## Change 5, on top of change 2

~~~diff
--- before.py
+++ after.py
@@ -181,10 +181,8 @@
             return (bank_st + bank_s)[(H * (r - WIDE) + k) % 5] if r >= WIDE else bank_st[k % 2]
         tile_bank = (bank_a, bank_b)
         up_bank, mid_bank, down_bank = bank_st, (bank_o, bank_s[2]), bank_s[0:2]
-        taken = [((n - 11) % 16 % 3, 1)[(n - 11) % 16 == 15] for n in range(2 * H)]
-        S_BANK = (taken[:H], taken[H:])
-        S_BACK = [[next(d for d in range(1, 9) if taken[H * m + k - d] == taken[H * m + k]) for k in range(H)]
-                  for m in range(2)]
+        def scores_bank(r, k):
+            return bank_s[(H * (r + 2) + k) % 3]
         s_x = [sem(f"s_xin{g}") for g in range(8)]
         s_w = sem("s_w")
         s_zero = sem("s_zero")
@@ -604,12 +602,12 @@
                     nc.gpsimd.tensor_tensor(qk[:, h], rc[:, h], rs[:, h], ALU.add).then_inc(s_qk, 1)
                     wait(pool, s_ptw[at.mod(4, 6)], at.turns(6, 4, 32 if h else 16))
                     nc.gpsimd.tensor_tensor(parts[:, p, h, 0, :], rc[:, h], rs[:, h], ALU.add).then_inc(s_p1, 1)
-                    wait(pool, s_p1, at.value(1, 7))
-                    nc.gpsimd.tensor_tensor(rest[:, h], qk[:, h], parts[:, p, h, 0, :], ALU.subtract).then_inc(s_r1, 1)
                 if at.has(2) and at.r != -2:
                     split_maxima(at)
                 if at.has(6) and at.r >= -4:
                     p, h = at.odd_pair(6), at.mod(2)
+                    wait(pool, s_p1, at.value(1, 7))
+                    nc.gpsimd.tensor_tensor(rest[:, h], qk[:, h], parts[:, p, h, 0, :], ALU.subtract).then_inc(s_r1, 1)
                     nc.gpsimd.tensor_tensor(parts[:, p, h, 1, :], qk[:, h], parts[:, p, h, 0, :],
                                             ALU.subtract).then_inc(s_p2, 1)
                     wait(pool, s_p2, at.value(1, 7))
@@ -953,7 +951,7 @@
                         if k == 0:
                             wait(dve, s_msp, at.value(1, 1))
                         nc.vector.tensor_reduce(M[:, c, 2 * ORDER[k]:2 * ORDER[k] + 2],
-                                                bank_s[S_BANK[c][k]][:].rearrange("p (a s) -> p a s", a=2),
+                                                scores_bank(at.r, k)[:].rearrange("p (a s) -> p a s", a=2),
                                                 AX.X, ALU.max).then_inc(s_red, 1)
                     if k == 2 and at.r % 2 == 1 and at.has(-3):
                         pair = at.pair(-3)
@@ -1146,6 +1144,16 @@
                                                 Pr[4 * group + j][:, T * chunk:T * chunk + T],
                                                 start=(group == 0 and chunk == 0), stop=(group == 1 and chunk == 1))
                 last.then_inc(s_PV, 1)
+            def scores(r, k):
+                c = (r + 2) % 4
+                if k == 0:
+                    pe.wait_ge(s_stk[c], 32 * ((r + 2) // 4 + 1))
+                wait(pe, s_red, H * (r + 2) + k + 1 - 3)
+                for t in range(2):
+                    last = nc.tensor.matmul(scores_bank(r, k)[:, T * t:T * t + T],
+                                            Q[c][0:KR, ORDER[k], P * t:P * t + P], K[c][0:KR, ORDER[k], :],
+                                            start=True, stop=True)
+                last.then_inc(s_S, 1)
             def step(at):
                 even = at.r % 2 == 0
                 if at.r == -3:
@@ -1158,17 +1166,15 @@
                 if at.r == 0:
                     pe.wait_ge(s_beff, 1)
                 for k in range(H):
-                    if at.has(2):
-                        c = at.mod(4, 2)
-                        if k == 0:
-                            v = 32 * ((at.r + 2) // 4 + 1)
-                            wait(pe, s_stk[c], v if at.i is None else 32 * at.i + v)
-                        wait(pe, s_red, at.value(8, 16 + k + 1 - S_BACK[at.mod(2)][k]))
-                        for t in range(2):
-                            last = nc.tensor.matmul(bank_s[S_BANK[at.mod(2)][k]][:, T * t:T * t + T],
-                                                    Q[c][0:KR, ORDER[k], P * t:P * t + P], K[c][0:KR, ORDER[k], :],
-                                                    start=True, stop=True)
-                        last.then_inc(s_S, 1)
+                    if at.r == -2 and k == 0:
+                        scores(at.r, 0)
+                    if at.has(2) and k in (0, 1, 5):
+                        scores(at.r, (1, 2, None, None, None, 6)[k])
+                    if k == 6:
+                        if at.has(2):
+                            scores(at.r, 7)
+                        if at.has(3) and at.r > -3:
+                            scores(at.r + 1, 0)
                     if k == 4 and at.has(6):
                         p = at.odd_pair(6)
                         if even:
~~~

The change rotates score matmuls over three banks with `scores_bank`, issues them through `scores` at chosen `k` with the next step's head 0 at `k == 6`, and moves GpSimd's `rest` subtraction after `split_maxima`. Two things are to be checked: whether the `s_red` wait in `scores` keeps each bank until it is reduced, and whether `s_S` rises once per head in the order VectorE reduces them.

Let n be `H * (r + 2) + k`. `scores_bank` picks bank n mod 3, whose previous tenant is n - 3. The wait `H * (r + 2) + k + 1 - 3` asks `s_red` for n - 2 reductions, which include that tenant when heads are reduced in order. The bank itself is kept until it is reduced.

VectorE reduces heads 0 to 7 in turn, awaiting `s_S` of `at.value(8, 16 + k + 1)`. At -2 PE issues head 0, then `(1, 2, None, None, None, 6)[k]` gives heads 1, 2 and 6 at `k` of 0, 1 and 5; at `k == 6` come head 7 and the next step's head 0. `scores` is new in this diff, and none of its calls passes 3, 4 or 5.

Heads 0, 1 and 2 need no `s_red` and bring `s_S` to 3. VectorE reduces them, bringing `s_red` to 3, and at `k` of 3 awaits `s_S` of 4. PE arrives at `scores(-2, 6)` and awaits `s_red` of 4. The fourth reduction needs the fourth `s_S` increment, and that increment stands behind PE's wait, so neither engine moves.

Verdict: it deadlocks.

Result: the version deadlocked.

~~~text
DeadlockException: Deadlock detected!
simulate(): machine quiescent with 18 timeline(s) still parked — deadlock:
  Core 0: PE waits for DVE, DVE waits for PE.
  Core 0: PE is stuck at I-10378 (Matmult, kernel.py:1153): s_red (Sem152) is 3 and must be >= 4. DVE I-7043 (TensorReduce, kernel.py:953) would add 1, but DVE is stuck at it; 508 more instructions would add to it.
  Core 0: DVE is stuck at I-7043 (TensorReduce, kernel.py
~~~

........

## Work request
Find each line above with the string "parts", then report how many there are. Write only the number.

## Written response
4